A meta-genome sequencing and assembly preprocessing algorithm inspired by restriction site base composition
2012 IEEE International Conference on Bioinformatics and Biomedicine Workshops (2012)
Philadelphia, USA USA
Oct. 4, 2012 to Oct. 7, 2012
Motivation: In meta-genome sequencing and assembly projects, where there are different types of contigs mixed together in a single pool, the task of assembling its different organisms is a complex and challenging problem. It is therefore desirable to sort the contigs by origins into separate bins from which to work. We propose a framework of using the base compositions of bacterial restriction sites to generate sets of motifs which work to differentiate organismal groups, including the contigs from those groups. We introduce spectrum sets and show how to strategically select them for use in binning contigs from different organisms. We suggest that this framework can save time during a meta-genome sequencing and assembly project. Results: Our method is able to differentiate organisms and to successfully determine the association of the contigs which were derived from an organism.
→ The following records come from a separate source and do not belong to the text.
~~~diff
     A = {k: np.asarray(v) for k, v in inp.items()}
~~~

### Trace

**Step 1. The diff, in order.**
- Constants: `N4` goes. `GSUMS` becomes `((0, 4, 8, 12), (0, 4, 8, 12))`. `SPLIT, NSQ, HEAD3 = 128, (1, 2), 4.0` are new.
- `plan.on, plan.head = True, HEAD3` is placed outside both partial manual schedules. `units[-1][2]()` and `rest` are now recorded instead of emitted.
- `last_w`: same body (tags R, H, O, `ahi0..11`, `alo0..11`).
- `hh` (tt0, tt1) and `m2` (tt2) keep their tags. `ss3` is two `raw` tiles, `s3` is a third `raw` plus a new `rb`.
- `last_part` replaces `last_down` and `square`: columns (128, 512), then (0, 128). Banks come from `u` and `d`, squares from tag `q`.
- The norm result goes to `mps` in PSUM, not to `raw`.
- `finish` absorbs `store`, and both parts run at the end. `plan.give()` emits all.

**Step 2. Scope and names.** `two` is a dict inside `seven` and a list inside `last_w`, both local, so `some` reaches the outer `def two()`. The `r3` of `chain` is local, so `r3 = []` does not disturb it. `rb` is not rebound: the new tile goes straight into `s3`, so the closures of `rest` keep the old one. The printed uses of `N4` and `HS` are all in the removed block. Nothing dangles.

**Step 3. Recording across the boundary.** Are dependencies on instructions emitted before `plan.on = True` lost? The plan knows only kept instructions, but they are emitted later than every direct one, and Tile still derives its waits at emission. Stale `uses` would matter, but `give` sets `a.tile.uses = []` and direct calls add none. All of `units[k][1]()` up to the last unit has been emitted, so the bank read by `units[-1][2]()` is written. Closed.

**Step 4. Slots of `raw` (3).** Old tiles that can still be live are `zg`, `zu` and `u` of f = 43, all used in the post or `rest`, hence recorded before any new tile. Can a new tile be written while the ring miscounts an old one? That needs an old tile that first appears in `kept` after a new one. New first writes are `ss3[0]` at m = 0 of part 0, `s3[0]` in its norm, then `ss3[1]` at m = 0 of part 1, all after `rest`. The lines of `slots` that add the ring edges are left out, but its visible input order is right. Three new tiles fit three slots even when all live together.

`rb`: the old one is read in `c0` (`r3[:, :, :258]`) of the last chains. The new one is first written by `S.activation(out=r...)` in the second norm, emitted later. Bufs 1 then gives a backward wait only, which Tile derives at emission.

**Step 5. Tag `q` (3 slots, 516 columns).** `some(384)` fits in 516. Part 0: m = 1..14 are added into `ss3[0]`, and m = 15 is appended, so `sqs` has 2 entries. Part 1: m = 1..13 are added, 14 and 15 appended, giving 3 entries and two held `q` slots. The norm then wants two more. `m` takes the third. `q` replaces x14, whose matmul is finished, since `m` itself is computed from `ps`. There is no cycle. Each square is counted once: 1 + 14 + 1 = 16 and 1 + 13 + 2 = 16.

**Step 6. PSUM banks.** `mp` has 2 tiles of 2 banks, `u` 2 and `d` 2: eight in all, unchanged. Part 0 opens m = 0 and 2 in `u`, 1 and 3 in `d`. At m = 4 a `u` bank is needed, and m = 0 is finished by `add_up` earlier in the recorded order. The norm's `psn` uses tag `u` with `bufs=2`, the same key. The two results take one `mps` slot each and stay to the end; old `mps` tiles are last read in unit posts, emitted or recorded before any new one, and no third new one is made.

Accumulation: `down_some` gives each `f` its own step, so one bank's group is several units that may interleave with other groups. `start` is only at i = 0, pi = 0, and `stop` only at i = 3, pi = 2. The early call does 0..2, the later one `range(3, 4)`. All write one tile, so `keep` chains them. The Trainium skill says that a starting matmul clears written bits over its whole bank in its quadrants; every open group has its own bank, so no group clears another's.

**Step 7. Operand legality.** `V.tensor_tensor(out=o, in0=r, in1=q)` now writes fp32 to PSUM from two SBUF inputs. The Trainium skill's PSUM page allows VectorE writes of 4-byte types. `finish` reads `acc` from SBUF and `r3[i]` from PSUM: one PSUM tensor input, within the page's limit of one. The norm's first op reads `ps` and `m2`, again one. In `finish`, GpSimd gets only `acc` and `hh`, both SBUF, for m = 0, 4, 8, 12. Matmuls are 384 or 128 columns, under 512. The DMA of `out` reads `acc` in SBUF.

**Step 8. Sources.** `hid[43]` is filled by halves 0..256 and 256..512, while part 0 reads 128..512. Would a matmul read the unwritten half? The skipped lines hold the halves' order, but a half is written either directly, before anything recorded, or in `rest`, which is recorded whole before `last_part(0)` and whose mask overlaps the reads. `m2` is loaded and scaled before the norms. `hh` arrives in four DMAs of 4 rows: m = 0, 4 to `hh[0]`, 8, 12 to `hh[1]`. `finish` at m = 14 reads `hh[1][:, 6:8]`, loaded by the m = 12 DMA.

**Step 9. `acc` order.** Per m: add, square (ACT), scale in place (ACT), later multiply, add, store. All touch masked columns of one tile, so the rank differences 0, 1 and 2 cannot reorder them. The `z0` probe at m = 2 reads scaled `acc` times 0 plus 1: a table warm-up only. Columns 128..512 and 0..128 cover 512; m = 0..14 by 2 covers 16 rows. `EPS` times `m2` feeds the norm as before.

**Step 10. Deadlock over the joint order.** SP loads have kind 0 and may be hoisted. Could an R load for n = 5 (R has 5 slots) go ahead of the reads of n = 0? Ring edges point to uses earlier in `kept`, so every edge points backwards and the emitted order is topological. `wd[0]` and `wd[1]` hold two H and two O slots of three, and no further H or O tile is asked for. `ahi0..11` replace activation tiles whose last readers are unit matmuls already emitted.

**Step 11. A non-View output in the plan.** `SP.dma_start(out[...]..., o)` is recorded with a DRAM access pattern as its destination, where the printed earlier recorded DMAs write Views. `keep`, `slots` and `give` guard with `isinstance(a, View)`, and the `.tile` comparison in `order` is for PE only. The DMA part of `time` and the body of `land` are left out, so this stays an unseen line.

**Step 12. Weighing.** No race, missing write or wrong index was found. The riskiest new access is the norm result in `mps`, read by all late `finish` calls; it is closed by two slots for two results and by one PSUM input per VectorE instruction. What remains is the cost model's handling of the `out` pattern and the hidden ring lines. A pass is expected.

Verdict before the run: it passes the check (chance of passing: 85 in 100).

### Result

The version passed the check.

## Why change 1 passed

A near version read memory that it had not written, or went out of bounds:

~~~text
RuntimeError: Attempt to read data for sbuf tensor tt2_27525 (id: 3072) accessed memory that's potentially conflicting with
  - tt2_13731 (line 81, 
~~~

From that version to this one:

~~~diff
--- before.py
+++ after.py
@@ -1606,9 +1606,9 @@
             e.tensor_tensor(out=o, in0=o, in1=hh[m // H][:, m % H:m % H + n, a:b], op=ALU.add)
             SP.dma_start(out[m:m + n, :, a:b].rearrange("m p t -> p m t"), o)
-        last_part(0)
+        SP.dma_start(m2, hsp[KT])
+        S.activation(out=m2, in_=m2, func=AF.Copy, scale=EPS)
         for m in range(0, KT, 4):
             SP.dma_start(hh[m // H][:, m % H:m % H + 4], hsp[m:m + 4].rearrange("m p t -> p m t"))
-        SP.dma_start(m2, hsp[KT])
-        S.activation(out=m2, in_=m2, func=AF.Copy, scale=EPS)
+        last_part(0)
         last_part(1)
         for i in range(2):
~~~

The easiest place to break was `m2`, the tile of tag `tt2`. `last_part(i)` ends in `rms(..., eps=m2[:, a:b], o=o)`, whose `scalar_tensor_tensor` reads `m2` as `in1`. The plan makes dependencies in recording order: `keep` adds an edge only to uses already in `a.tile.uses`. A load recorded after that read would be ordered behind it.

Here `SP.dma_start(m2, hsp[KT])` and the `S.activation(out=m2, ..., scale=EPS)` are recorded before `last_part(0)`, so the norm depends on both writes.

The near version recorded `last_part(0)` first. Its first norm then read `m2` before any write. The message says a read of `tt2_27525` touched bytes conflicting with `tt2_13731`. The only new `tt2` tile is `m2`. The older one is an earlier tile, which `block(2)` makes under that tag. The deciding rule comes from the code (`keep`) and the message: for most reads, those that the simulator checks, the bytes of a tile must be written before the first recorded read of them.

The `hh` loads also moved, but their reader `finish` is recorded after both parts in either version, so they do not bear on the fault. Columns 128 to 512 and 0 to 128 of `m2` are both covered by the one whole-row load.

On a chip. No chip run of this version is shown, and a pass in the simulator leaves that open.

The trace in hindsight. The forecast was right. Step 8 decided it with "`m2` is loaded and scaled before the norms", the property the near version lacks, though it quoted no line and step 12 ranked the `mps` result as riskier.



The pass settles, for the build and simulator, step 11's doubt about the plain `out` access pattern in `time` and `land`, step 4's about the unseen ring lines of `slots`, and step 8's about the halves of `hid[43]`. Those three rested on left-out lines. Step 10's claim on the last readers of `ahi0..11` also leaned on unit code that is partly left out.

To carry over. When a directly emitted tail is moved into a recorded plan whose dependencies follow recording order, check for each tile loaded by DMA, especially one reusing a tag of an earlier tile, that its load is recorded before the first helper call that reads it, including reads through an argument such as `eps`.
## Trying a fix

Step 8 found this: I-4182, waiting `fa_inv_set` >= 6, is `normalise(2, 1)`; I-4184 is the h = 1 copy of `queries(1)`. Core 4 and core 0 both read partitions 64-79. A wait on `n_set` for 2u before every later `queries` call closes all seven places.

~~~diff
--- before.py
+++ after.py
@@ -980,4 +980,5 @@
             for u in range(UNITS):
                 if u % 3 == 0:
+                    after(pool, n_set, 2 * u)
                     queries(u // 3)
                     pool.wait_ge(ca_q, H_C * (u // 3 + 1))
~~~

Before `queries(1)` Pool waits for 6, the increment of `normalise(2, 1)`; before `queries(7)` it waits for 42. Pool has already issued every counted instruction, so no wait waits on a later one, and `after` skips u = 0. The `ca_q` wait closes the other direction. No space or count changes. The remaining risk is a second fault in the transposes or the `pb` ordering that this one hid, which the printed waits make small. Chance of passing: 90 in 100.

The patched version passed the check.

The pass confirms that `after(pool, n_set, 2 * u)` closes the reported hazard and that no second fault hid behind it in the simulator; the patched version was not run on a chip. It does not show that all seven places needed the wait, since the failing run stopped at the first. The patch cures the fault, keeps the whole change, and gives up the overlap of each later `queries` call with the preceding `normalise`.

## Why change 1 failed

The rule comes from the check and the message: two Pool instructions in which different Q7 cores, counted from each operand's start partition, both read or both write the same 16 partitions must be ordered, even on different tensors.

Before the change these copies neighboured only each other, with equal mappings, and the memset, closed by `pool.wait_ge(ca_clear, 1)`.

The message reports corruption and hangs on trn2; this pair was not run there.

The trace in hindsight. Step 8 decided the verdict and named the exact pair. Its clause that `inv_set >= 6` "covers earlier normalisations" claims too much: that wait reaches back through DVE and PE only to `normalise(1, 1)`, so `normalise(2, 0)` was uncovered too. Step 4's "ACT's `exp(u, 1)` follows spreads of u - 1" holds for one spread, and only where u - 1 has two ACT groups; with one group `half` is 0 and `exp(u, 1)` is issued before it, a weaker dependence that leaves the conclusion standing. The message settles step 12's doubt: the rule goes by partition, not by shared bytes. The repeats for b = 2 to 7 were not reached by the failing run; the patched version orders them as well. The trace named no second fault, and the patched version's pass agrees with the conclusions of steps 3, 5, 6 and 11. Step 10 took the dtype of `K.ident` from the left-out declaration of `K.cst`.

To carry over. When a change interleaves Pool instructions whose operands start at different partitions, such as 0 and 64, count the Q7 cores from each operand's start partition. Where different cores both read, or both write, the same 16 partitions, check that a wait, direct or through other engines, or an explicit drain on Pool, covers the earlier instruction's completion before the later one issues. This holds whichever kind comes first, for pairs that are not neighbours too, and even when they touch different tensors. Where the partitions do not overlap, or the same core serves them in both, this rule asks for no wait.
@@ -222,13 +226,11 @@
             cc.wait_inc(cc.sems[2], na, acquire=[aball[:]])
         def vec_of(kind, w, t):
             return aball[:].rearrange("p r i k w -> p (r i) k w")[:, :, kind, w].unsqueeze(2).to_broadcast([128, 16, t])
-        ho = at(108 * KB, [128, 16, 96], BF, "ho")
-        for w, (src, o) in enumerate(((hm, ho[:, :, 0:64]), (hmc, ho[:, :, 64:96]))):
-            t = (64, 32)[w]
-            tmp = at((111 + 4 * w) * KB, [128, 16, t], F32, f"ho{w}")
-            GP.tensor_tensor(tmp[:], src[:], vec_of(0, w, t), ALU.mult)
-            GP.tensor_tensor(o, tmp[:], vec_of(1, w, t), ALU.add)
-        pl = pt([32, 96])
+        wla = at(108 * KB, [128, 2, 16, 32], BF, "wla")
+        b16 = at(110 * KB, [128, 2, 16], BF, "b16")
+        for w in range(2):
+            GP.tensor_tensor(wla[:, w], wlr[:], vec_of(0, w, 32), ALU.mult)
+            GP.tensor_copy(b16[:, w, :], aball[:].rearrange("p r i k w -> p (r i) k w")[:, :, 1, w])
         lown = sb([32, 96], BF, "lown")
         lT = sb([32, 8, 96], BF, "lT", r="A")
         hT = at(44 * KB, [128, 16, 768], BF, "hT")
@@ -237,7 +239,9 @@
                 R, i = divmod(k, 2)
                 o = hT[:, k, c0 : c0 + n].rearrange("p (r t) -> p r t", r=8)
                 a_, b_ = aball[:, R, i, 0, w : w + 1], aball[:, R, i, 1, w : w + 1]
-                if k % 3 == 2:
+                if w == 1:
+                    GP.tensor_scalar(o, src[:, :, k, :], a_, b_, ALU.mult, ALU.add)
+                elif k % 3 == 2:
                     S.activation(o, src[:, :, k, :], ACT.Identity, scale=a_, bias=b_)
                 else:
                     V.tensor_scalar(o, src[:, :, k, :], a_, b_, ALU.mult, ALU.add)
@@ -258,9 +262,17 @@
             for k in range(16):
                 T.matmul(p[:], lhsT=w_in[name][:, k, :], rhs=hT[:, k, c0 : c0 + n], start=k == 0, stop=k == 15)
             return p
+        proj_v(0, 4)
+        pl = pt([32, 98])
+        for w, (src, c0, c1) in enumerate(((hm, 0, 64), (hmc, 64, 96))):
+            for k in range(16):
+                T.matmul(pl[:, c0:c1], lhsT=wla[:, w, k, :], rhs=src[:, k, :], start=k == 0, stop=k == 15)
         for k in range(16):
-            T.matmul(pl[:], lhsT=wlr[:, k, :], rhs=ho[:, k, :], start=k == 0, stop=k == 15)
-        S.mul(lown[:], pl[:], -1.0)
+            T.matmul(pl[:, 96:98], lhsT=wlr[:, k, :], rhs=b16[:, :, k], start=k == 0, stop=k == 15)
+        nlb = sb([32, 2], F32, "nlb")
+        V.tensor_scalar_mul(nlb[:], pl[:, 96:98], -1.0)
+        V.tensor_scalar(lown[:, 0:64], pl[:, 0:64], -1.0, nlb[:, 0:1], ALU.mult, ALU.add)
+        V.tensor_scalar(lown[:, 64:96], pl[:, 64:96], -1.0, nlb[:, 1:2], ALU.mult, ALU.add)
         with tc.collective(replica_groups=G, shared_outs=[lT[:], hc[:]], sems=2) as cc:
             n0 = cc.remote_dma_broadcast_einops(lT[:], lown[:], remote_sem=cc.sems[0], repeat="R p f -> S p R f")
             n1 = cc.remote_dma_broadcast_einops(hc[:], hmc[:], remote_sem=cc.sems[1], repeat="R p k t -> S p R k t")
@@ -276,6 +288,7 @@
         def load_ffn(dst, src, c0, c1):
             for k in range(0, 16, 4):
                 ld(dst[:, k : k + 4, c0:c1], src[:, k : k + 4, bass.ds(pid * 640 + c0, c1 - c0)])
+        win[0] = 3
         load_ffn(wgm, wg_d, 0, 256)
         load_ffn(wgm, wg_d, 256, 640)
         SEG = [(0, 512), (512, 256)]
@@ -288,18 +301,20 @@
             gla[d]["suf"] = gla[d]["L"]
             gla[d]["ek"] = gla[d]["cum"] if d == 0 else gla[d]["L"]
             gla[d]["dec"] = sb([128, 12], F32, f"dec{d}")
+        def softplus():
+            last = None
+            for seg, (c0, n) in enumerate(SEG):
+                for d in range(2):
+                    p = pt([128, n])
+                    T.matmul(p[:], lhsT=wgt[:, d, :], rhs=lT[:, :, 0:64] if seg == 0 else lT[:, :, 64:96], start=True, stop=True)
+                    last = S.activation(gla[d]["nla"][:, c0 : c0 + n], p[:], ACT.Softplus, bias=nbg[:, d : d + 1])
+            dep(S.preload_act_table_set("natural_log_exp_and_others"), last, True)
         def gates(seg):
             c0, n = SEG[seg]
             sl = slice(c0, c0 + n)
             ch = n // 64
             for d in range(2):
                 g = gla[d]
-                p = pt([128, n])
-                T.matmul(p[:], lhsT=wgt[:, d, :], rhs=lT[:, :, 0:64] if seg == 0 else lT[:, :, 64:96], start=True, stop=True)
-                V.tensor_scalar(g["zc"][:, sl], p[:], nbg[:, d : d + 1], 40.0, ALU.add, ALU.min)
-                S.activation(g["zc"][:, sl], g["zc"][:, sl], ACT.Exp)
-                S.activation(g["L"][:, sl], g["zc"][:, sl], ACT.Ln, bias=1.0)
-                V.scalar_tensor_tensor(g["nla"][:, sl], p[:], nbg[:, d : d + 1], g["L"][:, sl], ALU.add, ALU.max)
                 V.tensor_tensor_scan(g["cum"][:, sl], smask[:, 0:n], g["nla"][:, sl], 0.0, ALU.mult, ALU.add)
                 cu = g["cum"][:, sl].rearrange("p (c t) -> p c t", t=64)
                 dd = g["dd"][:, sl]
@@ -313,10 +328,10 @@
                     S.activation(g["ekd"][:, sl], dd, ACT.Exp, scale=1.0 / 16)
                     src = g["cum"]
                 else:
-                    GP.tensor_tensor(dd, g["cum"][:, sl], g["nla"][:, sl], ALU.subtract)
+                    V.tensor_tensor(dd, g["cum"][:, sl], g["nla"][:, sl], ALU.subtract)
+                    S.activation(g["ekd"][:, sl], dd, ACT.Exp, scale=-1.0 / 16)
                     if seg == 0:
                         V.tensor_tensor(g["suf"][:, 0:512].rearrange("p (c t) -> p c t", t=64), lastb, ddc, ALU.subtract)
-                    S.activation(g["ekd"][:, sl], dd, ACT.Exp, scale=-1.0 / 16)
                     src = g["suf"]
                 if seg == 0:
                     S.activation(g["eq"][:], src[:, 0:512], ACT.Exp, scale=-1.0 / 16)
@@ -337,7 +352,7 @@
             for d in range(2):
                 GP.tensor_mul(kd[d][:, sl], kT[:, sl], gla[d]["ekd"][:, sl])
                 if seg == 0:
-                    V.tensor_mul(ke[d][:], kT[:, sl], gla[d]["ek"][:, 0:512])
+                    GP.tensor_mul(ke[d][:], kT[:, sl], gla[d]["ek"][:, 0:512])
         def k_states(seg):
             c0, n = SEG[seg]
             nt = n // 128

In particular, we show that two genera are fundamentally different by analyzing their motif proportions. Using one of the four total spectrum sets, which encompass all known restriction sites, we show that different sets have different abilities to distinguish sequences. In addition, we show that the selection of a spectrum set which is relevant to one organism, but not the other, greatly improves performance of differentiation, even when the contig size is short (1000bps). Conclusions: Using ten trials of newly selected contigs to confirm our premise, our study provides a proof of concept for a novel and computationally effective method for a preprocessing step in meta-genome sequencing and assembly tasks.
palindromes, base composition, spectrum sets, restriction sites
"A meta-genome sequencing and assembly preprocessing algorithm inspired by restriction site base composition," 2012 IEEE International Conference on Bioinformatics and Biomedicine Workshops(BIBMW), Philadelphia, USA USA, 2012, pp. 696-703.